Remaining on the subject of candles, I was wandering around one of those tourist tat shops a few days ago, wondering if there really is a market for dozens of rotary-dial Bakelite telephones beyond theatrical props, when I came across this caprine sculpture. I have no idea what it is supposed to be; possibly an ash-tray, maybe a plant-pot holder or even perchance somewhere for business cards. I have assigned its function as Candle Stick.

Q-tel’s promised birthday visit came to pass. I shall have to continue to wait for my broadband to be installed, and the flat continues with an inertweb connection rather than the interweb that I would prefer. I’m sitting at work after everyone else has gone home, pumping this post up into the blogosphere with my MiFi device that steadfastly refuses to work at home.

]}:-{>

Sunday, August 07, 2011

The mouse problem

Dubai follows Abu Dhabi’s lead, and is, according to this article in the Gulf News, going to offer discounts on traffic fines.

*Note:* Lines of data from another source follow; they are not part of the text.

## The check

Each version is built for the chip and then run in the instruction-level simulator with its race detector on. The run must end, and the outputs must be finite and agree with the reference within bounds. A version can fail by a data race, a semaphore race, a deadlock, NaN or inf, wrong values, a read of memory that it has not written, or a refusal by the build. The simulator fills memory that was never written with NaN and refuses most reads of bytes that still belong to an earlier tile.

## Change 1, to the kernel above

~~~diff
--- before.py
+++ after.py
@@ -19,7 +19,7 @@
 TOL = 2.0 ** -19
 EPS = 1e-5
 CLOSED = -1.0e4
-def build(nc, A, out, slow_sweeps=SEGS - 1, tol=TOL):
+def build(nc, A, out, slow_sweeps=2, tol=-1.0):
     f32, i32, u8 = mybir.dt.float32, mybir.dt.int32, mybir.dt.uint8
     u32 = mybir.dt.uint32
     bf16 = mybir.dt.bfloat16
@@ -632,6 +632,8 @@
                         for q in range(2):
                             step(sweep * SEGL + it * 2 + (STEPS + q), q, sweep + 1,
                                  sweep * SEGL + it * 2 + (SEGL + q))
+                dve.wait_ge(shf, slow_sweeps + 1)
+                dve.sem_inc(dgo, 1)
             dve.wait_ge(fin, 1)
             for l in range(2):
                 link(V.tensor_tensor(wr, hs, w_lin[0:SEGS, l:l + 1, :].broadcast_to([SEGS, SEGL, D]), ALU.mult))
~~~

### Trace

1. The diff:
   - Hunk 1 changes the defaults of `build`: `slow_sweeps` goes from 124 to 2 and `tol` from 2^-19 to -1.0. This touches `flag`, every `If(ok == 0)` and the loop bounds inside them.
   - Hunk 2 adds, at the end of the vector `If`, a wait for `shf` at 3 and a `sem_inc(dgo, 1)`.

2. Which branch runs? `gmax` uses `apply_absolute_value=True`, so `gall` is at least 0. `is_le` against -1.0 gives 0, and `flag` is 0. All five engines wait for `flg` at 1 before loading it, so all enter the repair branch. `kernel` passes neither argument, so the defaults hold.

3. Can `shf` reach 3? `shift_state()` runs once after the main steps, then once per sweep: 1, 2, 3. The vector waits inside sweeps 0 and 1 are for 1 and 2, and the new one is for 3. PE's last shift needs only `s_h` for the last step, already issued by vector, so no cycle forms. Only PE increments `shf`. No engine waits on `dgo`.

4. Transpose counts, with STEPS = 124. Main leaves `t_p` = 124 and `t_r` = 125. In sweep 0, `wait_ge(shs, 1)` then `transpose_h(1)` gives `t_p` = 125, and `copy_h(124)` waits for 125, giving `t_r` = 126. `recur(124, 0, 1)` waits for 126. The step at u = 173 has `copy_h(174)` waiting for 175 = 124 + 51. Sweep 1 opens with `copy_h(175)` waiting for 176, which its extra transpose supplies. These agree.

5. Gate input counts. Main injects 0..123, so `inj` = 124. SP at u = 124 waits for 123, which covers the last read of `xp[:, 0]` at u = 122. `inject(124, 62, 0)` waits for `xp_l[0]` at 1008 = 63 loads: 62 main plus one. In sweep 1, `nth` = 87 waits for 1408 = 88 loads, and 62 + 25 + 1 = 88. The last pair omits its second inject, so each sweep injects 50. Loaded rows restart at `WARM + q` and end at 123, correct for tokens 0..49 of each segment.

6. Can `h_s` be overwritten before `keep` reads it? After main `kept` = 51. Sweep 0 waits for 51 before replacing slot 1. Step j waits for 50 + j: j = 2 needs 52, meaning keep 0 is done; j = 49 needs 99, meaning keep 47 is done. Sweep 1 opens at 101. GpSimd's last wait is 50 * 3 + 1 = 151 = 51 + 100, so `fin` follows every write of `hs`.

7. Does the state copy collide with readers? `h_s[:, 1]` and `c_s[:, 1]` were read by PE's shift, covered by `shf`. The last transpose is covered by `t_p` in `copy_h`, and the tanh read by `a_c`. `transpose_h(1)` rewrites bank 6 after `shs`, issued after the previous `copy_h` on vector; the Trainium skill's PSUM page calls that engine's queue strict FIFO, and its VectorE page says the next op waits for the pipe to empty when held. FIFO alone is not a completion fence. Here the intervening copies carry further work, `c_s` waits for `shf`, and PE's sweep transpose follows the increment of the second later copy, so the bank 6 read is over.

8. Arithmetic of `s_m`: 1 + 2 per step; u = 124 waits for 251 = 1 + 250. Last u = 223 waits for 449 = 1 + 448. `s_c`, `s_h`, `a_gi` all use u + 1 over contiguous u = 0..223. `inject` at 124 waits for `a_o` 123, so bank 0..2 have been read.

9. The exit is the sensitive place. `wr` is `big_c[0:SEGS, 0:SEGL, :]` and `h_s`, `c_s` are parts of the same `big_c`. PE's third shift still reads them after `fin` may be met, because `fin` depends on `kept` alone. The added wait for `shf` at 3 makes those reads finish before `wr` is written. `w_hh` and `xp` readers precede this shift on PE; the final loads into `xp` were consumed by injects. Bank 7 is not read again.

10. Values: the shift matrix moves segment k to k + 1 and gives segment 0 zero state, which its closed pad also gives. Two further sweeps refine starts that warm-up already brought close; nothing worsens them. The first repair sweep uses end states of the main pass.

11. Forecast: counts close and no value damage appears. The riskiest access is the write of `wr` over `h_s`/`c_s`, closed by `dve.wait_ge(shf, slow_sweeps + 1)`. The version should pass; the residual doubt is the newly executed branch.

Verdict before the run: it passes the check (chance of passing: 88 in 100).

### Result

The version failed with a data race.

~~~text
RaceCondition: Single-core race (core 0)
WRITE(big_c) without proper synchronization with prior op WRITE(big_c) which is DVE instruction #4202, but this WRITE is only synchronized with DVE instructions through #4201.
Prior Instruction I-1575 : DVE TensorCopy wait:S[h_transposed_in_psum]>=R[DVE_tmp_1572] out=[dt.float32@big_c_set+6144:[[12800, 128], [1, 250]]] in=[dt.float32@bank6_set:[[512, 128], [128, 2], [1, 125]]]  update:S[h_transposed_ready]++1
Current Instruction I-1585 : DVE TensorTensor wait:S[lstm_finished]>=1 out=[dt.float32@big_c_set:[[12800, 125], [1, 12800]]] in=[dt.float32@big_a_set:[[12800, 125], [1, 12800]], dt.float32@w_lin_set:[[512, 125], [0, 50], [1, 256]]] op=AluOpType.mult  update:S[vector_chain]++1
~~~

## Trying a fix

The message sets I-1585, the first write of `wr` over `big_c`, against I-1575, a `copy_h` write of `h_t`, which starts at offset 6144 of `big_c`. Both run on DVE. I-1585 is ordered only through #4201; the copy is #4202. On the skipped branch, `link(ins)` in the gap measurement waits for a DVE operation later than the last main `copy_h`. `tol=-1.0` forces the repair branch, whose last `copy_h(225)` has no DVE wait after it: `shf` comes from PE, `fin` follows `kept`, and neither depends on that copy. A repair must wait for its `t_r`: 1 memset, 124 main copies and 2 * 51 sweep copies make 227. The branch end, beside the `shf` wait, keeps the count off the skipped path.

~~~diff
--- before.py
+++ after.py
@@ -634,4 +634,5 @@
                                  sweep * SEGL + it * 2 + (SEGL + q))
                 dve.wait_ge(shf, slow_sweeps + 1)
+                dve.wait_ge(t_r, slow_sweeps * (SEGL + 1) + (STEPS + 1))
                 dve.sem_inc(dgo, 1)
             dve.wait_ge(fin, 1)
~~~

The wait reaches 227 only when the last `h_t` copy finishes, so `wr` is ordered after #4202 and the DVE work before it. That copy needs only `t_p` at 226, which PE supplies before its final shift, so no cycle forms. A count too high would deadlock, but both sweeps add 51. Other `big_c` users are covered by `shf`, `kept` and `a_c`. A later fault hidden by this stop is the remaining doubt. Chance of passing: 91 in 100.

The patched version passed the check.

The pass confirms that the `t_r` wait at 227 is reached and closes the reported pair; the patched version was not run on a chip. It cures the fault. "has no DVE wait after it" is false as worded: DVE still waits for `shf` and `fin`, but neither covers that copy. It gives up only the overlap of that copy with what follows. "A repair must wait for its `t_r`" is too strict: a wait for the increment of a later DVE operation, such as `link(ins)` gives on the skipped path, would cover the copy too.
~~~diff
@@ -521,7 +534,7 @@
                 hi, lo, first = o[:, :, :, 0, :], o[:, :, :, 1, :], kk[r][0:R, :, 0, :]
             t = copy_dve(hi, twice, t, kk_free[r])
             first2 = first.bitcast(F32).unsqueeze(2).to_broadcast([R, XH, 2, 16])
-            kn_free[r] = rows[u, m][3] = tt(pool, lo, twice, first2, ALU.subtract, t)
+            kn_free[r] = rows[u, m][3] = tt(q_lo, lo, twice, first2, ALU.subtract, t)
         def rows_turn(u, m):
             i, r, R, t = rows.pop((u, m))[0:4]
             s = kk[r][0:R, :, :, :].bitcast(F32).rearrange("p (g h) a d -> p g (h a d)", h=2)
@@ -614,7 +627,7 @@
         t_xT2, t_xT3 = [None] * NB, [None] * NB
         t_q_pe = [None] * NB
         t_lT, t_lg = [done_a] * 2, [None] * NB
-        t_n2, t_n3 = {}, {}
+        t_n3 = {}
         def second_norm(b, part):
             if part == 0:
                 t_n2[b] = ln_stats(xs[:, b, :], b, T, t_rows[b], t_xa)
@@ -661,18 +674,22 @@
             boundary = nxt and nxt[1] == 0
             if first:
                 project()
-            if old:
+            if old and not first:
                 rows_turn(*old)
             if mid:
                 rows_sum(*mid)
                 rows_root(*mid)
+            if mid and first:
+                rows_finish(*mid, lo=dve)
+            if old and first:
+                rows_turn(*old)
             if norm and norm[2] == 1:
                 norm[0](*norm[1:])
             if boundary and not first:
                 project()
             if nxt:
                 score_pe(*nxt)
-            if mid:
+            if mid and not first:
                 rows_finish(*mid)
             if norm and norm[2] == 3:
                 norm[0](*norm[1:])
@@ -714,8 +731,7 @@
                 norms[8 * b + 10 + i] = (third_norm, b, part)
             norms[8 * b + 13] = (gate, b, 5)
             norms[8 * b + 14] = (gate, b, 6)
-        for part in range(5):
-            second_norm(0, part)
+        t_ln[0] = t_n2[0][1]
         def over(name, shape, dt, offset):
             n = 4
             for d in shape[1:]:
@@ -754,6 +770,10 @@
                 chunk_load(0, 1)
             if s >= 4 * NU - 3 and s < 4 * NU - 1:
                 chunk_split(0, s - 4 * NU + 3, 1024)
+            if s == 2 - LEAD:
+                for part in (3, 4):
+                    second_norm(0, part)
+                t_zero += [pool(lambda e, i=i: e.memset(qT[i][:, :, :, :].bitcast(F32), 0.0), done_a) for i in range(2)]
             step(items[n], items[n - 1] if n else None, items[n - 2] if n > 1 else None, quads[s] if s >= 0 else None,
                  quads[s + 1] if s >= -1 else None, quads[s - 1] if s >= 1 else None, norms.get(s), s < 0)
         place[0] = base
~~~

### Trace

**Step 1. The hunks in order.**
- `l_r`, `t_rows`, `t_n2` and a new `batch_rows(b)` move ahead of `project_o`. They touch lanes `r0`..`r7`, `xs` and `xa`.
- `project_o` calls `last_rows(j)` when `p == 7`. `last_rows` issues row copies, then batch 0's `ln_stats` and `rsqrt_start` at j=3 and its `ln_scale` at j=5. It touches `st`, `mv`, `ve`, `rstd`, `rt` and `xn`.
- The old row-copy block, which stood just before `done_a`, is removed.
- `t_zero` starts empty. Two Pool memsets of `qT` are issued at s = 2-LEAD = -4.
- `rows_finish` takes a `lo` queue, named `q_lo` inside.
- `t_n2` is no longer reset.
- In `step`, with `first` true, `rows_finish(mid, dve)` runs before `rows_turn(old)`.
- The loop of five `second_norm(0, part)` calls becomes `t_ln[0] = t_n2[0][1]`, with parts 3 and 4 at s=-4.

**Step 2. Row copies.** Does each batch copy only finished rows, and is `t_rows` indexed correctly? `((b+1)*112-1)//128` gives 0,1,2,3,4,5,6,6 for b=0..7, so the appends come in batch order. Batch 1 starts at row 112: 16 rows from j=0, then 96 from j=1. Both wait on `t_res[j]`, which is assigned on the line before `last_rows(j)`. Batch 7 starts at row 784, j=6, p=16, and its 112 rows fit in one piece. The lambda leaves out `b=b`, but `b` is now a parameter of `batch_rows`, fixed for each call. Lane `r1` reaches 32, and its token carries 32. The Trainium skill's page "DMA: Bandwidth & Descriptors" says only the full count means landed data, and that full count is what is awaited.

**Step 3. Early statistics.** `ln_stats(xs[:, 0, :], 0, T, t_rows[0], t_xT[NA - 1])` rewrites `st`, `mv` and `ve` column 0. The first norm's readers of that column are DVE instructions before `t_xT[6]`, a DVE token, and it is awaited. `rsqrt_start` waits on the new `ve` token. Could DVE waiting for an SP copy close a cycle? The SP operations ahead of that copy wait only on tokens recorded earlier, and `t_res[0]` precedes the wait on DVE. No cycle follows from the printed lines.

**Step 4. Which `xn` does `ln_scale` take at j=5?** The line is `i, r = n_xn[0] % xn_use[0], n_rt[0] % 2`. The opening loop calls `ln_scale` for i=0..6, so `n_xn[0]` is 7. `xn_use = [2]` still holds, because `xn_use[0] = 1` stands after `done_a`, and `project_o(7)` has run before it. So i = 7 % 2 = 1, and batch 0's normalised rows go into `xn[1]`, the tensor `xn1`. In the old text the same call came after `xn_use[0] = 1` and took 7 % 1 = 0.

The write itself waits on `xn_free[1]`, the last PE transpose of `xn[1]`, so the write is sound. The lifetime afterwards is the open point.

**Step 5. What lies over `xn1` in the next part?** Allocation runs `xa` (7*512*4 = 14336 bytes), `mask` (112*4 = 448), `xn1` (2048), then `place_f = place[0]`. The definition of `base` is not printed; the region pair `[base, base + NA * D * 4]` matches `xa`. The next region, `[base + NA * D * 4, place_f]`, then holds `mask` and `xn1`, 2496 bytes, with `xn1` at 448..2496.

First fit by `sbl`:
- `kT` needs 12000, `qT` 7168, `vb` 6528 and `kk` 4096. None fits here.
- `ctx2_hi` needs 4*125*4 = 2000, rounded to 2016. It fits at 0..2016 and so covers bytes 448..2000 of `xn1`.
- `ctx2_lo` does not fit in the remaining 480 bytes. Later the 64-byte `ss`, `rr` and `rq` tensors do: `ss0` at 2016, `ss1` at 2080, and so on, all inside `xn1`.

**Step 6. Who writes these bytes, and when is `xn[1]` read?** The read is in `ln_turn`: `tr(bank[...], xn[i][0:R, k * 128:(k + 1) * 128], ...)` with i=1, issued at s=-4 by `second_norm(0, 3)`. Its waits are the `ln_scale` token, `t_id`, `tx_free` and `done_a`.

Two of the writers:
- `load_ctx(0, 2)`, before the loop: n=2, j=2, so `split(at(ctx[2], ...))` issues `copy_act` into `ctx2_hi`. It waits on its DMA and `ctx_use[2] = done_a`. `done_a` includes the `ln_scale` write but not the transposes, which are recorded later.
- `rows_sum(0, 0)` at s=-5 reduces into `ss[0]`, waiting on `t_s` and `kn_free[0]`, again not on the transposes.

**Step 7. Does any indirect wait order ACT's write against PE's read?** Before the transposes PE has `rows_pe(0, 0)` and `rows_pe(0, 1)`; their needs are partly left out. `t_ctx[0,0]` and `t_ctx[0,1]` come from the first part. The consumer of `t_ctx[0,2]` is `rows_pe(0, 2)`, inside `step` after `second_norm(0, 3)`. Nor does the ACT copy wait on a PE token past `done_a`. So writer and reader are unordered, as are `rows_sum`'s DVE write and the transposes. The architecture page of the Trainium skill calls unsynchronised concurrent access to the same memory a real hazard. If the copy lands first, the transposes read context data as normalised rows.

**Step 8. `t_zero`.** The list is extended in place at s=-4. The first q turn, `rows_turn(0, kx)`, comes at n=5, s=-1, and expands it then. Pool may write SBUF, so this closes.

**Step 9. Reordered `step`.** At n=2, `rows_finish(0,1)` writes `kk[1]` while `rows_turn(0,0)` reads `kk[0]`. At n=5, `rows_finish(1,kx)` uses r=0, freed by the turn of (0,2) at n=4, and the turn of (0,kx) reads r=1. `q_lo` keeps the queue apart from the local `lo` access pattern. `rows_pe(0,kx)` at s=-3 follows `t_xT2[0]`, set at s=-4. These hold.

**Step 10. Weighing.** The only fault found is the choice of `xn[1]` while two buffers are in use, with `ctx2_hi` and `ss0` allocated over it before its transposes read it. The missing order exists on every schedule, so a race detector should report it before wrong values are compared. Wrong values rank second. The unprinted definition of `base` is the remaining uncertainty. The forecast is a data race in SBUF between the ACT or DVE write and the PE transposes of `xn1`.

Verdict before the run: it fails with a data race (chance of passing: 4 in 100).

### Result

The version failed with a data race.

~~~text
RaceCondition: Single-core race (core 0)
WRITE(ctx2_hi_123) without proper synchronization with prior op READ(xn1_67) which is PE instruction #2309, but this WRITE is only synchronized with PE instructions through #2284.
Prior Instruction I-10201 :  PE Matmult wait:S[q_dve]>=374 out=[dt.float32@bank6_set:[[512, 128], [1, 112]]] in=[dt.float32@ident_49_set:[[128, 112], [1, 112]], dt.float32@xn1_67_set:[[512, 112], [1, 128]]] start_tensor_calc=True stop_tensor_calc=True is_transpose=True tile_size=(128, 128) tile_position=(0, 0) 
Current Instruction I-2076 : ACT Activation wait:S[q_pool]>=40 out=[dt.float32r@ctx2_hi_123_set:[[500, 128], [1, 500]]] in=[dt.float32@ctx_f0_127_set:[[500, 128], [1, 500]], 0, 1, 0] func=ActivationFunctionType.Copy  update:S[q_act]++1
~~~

Think about the purpose of a traffic fine for a moment. Officially at least, it is punishment. The money that you were saving up for your holiday, new fridge, school fees or beer is instead directed into central government coffers. That’ll learn ya! A more cynical Goat might believe that traffic fines, especially those incurred after being detected by a speed camera, are simply a means of raising revenue.

Look how easy it is to pay most traffic fines. Go on-line and quote your credit card number. Visit a shopping mall and stand at one of those fine Fine-Payment machines. Wait until the end of the year and simply add the payment on to the inspection and registration fees.

If the intention were punitive, the perpetrator would have to take time off work, attend court, and then be given a right royal runaround across town, collecting rubber stamps on official forms in order to obtain permission to pay. In truth, this punishment is reserved for those attempting to recover their security deposits before leaving the country. It is true that some traffic offences incur a version of the time-wasting palaver. According to the Goat’s spies, driving on the breakdown lane (for example) can involve an invitation to stand in front of the Police Captain to receive a dressing down and then to apologise. (Fifth Amendment inserted here for the avoidance of doubt.)

What can possibly be the reasoning behind reducing traffic fines, then? Previously they were increased: speeding now starts at Dh600, whereas it used to be Dh200. That ‘zero tolerance yields zero crashes’ no-messin’ attitude seems to have had minimal effect.

The Goat reckons that the increased fines simply cause more and more cases of non-payment. Either can’t pay or won’t pay. It’s impossible to register a motor vehicle without paying the fines, so logically the non-payers are punished by not being able to use their vehicles, right? Of course not! The number of unregistered and consequently uninsured vehicles on the road increases. By reducing the fines, they become easier to pay. Result: fewer unregistered and uninsured vehicles. A further benefit for the government is that 50% of some income is better than 100% of buggerall.

Abu Dhabi, and soon Dubai seem to be following advice from Monty Python’s The Mouse Problem sketch. “The only way to bring the crime figures down is to reduce the number of offences.”